Prefeito vai prestar contas depois de nota de repúdio na mesma semana – Foto: aquivo DG

O prefeito Sandro Mabel vai prestar contas sobre o segundo quadrimestre de 2025 nesta quinta-feira (2) na Câmara Municipal de Goiânia em clima de suspense sobre como será recebido na mesma semana em que foi aprovada nota de repúdio contra declarações dele. A presença foi confirmada na manhã dessa quarta-feira pelo Paço para ocorrer na sessão de quinta, a partir de 8h.

Mabel comparece em momento conturbado de insatisfação, envolvendo troca de líder, instalação de comissão de investigação (CEI da Limpa Gyn), derrubada de vetos, culminando com declarações polêmicas dele sobre vereadores e vice-versa.

A tudo isso, soma-se também a retirada da Lei de Diretrizes Orçamentárias (LDO) pelo prefeito esta semana, um dia antes do prazo limite para sua votação pela Câmara.

Ainda não se sabe se o prefeito vai encaminhar a proposta reajustada da LDO nesta quinta. Na Câmara existia essa expectativa entre vereadores nesta quarta-feira.

Nota de repúdio

Por outro lado, o prefeito vai ter que encarar a chamada “torta de climão” após declarações irônicas e “sugestivas” dele sobre a conduta política de parlamentares.

Entre os alvos mais destacados: Cabo Senna (PRD), presidente da Comissão Mista, que manteve a votação da LDO mesmo após a chegada do ofício de Mabel pedindo sua retirada da pauta; Igor Franco (MDB), que era o líder e desagradou o prefeito ao apoiar a CEI; e Lucas Vergílio (MDB), que foi o relator da LDO e manteve 12 emendas, desagradando Mabel – entre as emendas, uma reduz a margem para o Paço remanejar recursos da Lei Orçamentária Anual de 2026.

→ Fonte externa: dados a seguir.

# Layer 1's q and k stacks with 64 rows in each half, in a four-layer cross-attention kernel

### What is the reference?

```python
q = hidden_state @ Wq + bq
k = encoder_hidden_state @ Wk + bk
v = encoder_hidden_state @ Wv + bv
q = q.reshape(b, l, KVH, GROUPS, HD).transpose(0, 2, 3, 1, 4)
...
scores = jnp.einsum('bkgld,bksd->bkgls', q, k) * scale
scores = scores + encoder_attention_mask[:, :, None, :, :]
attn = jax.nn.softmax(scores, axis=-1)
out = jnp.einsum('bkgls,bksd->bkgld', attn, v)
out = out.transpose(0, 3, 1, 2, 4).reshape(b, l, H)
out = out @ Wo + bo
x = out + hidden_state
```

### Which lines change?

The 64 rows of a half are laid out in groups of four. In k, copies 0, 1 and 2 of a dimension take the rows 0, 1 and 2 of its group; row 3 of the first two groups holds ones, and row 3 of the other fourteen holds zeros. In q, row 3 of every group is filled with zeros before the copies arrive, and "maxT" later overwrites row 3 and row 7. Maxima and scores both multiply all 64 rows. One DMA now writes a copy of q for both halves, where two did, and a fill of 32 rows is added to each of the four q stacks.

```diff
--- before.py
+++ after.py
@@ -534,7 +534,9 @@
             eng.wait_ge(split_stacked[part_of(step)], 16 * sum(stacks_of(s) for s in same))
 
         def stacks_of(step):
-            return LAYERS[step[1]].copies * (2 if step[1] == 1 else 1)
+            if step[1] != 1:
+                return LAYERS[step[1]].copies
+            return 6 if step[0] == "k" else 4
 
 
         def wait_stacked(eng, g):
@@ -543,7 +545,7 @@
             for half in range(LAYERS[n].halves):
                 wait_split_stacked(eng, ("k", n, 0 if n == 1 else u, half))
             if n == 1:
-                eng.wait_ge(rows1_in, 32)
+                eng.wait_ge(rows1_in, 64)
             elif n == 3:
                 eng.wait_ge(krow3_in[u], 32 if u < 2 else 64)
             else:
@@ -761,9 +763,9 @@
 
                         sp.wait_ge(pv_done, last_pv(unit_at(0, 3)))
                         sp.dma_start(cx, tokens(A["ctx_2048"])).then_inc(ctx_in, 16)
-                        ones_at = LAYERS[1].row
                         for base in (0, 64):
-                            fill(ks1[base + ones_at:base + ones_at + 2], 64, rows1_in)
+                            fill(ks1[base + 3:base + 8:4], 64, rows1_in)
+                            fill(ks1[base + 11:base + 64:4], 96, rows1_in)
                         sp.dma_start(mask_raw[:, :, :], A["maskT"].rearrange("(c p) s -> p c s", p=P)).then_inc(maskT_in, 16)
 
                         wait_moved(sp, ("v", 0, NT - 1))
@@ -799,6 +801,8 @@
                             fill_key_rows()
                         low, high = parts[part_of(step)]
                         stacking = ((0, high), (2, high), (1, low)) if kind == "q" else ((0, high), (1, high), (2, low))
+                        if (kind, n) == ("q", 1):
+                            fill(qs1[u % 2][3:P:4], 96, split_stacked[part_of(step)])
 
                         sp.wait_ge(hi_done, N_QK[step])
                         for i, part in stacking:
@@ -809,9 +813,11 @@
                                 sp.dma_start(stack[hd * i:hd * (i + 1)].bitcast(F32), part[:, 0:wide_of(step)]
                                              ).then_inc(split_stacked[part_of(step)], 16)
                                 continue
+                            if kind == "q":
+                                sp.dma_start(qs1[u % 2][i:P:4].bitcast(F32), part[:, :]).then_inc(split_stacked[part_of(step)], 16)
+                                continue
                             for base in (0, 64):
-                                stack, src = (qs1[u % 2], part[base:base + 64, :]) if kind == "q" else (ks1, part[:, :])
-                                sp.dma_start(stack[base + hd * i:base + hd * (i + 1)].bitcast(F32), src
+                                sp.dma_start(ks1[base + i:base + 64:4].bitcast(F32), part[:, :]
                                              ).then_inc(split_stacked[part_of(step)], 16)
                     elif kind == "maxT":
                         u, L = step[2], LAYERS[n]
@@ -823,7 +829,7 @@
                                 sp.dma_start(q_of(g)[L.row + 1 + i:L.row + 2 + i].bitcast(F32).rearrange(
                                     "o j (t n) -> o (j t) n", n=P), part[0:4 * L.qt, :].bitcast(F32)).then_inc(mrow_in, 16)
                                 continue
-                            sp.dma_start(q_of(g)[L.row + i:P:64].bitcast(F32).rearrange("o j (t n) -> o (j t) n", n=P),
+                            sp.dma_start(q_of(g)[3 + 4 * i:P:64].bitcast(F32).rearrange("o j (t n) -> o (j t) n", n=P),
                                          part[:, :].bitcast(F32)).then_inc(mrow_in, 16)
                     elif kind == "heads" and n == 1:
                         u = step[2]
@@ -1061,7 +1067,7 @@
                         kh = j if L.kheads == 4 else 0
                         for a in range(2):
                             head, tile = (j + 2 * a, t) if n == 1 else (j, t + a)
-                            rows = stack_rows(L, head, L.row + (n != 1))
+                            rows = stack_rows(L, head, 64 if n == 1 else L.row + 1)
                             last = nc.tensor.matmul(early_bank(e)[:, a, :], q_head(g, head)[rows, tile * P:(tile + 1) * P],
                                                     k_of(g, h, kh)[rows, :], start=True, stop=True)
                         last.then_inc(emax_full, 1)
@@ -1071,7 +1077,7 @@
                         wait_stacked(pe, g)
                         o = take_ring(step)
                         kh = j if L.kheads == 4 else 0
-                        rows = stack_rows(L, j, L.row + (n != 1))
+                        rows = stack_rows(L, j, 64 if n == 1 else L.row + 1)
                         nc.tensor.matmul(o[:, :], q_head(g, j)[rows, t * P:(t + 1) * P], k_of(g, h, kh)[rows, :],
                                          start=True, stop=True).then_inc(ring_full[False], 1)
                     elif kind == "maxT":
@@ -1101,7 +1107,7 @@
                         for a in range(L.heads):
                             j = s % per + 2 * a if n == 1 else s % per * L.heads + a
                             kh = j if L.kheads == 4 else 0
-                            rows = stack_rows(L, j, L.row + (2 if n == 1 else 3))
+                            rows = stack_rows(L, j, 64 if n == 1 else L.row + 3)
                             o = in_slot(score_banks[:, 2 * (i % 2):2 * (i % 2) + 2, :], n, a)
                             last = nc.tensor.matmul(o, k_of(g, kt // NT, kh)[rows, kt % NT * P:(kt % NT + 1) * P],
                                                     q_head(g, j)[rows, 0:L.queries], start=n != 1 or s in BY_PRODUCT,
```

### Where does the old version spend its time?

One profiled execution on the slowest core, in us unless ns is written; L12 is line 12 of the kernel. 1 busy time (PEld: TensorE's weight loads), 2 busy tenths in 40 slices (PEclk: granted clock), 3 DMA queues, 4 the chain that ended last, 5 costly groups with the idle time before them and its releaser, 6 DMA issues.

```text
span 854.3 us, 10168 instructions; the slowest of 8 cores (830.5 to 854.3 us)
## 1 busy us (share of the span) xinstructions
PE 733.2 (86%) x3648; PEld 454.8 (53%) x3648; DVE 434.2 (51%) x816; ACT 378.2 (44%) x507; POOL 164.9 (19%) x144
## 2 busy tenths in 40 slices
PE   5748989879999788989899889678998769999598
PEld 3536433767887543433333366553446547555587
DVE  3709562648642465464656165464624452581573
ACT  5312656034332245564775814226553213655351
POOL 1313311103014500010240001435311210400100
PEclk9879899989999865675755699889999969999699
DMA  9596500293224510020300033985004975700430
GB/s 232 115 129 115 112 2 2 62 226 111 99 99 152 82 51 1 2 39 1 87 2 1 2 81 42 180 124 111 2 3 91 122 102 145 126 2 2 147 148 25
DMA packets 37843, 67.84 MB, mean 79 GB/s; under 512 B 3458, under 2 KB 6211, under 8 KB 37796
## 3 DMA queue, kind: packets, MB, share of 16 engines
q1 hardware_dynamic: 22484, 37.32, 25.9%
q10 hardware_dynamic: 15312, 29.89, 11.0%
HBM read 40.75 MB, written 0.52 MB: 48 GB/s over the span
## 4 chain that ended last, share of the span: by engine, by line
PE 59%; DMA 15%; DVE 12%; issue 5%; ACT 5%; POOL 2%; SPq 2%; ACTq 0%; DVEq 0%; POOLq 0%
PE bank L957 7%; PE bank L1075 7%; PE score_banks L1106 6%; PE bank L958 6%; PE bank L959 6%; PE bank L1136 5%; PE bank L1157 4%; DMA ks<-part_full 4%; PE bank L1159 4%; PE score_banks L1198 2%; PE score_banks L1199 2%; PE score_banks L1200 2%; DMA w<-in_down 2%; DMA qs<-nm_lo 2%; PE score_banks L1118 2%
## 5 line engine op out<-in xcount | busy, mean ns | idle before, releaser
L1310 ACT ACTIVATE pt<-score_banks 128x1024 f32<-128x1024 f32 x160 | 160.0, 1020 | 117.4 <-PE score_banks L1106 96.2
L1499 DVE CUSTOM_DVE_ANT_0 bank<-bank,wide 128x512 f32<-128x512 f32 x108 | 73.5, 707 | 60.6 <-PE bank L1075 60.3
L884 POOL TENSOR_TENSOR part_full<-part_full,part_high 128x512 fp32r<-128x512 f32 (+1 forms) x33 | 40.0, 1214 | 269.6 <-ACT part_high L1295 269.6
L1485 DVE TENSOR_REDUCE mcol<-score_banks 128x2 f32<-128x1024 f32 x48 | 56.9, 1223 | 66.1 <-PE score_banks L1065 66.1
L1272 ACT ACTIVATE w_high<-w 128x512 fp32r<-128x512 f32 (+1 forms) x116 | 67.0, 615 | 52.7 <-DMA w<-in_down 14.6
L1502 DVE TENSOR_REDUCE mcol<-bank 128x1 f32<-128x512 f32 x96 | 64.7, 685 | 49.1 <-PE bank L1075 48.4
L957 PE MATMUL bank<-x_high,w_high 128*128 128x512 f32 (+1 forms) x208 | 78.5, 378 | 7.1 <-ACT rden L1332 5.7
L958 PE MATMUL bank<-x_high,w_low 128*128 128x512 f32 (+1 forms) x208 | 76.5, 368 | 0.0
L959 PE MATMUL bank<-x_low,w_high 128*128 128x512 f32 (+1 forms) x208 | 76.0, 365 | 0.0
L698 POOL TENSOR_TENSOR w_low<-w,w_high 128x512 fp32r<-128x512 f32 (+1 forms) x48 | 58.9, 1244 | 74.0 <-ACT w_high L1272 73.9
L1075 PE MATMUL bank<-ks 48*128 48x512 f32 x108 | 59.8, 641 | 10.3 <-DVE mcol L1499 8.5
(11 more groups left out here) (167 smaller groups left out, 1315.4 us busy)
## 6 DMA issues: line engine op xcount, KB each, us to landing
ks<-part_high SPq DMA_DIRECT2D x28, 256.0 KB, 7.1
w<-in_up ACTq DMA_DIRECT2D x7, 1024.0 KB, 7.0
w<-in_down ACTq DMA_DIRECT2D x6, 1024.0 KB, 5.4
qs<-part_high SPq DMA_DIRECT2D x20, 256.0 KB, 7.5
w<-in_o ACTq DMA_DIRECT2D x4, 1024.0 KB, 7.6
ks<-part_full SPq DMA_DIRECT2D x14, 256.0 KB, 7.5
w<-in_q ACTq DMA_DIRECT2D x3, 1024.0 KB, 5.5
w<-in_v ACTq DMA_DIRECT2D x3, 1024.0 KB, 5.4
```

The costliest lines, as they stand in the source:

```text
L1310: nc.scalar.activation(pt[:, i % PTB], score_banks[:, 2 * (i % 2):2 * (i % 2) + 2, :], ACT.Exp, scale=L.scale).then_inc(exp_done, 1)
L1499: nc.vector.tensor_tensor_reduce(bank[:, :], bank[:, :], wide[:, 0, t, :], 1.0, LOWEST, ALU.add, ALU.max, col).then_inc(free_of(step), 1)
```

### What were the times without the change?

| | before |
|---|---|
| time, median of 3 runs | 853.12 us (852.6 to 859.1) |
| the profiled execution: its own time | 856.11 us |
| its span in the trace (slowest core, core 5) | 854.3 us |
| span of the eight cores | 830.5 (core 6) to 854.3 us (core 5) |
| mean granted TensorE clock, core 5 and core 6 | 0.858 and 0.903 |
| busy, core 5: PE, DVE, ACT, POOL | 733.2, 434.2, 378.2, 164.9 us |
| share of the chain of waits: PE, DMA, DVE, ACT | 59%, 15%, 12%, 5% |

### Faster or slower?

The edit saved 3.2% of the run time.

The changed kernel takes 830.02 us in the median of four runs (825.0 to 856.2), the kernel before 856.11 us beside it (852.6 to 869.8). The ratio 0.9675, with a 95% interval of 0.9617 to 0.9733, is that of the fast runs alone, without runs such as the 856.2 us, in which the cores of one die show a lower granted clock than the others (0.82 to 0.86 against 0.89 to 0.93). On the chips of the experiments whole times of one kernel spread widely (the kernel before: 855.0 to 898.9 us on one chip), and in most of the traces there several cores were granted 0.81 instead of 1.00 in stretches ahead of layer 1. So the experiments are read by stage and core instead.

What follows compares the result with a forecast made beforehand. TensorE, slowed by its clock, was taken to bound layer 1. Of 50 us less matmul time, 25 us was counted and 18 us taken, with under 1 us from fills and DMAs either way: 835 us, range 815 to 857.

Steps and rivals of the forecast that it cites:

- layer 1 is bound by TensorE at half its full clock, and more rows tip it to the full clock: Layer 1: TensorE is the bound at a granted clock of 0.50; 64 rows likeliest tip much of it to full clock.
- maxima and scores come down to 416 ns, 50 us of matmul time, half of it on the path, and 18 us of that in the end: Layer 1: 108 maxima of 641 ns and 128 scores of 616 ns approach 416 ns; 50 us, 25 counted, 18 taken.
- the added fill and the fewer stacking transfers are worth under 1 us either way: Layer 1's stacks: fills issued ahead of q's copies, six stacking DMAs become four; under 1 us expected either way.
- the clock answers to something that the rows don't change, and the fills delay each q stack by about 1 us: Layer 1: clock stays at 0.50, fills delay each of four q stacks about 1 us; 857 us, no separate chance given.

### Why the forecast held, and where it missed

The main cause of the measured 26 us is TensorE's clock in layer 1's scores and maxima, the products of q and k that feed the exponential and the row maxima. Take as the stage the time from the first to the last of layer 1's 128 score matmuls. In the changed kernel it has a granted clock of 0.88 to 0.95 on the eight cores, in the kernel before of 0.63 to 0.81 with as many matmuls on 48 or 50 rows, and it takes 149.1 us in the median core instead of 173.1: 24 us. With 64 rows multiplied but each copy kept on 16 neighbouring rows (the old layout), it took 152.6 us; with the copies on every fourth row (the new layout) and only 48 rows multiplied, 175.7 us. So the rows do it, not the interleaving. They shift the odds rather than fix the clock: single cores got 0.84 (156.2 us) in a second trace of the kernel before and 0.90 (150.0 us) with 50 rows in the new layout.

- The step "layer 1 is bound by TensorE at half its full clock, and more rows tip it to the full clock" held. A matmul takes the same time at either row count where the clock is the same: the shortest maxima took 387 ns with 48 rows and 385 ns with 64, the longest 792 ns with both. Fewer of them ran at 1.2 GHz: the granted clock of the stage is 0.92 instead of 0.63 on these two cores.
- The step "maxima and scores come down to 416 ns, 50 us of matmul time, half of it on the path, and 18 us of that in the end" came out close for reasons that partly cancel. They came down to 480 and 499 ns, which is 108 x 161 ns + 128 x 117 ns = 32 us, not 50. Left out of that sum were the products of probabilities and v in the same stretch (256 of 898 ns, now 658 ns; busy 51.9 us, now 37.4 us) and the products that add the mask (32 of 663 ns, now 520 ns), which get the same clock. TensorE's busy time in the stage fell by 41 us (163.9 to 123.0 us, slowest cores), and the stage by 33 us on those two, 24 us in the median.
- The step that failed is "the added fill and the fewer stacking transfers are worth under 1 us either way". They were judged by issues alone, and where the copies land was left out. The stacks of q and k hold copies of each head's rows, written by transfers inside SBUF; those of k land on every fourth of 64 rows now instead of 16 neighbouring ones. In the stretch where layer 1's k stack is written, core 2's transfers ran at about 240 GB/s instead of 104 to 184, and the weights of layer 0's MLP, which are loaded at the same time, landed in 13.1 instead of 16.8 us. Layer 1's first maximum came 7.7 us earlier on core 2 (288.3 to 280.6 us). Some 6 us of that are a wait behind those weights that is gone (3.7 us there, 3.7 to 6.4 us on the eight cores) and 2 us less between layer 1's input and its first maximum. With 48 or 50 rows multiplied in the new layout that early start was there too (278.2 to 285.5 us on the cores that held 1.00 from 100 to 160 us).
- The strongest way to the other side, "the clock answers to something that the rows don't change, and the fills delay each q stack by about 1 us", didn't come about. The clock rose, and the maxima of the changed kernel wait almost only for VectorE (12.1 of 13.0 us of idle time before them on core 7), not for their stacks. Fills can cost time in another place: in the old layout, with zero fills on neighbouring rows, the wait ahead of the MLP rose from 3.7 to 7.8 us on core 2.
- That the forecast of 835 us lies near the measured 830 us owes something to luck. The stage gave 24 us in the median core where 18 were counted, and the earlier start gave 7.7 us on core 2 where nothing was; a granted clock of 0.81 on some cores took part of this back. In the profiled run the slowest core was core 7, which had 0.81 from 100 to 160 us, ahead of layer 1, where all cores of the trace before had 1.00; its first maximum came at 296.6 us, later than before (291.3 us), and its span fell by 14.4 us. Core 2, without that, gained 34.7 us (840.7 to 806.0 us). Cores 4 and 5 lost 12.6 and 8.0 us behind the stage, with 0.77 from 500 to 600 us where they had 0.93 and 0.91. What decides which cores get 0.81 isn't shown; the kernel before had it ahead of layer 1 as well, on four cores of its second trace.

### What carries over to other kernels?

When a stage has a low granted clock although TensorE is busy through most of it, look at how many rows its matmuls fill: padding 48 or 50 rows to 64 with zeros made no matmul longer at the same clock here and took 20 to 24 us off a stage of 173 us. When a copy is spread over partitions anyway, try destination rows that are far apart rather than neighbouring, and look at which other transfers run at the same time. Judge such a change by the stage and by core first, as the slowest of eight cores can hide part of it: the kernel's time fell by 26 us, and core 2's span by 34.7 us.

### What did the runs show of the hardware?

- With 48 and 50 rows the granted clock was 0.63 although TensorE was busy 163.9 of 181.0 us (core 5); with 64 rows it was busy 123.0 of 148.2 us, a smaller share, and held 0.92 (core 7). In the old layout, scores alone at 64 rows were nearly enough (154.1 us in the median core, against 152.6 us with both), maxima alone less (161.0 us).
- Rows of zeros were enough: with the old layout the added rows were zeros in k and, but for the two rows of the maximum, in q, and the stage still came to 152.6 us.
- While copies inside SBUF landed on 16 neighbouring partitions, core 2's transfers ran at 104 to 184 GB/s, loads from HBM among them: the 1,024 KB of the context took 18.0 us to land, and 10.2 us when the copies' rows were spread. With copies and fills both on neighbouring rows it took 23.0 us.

Sobre os vereadores, o prefeito tinha afirmado à coluna Giro do jornal O Popular que eram “figurinhas”, se referindo a Senna e Franco, e “tem esse ‘malandrinho’ que é o Lucas Vergílio”. Depois, sem revelar a qual demanda se referia, Mabel disse: “O que eles querem, eles não vão ter comigo”.

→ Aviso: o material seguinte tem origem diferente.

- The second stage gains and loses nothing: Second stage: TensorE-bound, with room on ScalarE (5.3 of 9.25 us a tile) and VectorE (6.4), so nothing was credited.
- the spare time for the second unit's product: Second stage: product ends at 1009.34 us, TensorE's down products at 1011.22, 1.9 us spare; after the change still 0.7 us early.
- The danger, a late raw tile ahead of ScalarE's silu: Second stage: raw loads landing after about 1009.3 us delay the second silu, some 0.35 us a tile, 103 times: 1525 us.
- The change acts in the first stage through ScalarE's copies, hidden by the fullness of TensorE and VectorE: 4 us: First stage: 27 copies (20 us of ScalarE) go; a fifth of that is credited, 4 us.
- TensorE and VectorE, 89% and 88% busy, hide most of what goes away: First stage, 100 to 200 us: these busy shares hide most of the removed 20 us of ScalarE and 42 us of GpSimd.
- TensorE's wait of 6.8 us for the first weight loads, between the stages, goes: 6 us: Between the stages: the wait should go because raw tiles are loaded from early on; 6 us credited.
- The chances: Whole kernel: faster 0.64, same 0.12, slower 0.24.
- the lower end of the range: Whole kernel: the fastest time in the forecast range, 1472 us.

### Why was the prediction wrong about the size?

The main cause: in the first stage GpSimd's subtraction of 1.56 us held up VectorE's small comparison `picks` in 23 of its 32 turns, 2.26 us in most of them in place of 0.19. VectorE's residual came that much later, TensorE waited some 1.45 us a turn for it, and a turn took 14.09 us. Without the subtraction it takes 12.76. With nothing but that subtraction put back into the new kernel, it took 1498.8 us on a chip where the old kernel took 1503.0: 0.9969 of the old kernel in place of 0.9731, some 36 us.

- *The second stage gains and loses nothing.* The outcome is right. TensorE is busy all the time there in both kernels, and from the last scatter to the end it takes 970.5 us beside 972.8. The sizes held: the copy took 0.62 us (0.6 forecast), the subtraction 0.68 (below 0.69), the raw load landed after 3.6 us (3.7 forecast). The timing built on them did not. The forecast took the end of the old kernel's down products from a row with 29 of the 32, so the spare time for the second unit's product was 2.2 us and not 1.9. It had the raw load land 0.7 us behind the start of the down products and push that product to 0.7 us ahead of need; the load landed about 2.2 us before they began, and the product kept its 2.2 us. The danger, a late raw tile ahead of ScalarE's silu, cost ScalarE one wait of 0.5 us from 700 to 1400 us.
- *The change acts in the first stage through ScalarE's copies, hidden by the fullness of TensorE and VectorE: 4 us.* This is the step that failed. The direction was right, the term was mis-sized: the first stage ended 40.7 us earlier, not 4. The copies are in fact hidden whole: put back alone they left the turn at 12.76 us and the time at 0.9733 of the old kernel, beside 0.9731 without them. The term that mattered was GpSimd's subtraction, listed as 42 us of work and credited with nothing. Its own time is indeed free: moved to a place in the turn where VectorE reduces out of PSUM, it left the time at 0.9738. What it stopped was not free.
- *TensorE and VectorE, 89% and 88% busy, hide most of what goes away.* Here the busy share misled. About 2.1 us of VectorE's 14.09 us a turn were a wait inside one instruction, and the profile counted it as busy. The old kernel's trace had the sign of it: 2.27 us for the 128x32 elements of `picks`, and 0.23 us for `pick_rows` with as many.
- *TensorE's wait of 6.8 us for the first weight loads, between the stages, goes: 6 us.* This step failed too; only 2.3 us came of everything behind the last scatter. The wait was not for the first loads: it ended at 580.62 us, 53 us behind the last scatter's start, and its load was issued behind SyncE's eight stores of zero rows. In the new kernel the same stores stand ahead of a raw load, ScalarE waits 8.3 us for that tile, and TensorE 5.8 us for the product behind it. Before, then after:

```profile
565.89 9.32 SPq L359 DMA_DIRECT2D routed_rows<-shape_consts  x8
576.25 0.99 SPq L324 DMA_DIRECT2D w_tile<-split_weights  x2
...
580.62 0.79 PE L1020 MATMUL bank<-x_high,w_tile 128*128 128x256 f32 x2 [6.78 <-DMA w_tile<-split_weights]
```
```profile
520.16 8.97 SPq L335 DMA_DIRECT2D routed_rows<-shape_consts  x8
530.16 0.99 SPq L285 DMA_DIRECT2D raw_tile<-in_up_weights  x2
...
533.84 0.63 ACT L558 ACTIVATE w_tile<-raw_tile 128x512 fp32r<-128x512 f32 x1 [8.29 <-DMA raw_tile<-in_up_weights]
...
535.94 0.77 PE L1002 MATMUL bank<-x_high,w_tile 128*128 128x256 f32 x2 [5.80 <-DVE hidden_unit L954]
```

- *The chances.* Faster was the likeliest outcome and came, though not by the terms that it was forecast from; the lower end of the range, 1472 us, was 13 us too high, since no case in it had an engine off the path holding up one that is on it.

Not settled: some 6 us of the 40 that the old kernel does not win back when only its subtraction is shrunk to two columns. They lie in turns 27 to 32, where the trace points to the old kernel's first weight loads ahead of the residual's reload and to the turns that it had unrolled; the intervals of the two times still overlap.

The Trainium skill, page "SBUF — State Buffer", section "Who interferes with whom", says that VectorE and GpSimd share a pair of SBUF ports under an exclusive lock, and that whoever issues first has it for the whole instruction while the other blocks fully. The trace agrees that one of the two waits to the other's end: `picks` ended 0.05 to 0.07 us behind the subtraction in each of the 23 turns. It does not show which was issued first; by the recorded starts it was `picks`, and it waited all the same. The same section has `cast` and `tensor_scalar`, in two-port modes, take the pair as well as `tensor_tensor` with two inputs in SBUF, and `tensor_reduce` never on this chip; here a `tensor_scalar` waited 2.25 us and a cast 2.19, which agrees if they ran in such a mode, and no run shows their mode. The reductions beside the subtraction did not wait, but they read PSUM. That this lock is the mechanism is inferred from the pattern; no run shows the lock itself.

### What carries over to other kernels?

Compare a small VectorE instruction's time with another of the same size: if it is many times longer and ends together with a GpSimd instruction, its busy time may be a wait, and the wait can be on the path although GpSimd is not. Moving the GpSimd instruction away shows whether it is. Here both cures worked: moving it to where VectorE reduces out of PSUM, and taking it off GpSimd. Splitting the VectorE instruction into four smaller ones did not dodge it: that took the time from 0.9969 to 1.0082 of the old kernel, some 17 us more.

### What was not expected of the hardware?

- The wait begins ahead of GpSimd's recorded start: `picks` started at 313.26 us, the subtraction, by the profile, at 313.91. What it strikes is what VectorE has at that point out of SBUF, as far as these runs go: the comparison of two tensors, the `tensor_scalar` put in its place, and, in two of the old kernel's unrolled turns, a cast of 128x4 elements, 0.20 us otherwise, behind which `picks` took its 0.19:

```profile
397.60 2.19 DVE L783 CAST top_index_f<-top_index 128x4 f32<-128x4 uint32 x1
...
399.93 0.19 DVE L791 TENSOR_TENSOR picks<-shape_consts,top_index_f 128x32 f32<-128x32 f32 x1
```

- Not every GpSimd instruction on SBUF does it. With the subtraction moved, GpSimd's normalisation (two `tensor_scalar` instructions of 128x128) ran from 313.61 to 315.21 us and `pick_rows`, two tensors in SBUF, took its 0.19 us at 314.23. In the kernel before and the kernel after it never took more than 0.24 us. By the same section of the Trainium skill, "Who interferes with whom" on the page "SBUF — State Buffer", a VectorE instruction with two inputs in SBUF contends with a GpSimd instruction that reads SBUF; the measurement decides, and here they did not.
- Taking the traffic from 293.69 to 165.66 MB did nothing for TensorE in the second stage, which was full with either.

A repercussão ruim levou o Plenário a aprovar, por unanimidade dos presentes, uma nota de repúdio na terça-feira citando as falas polêmicas do prefeito. A nota descreve as declarações como ofensa à toda a Câmara, justificando que os três parlamentares foram ofendidos no exercício de suas funções e conduziram a votação da LDO na forma regimental.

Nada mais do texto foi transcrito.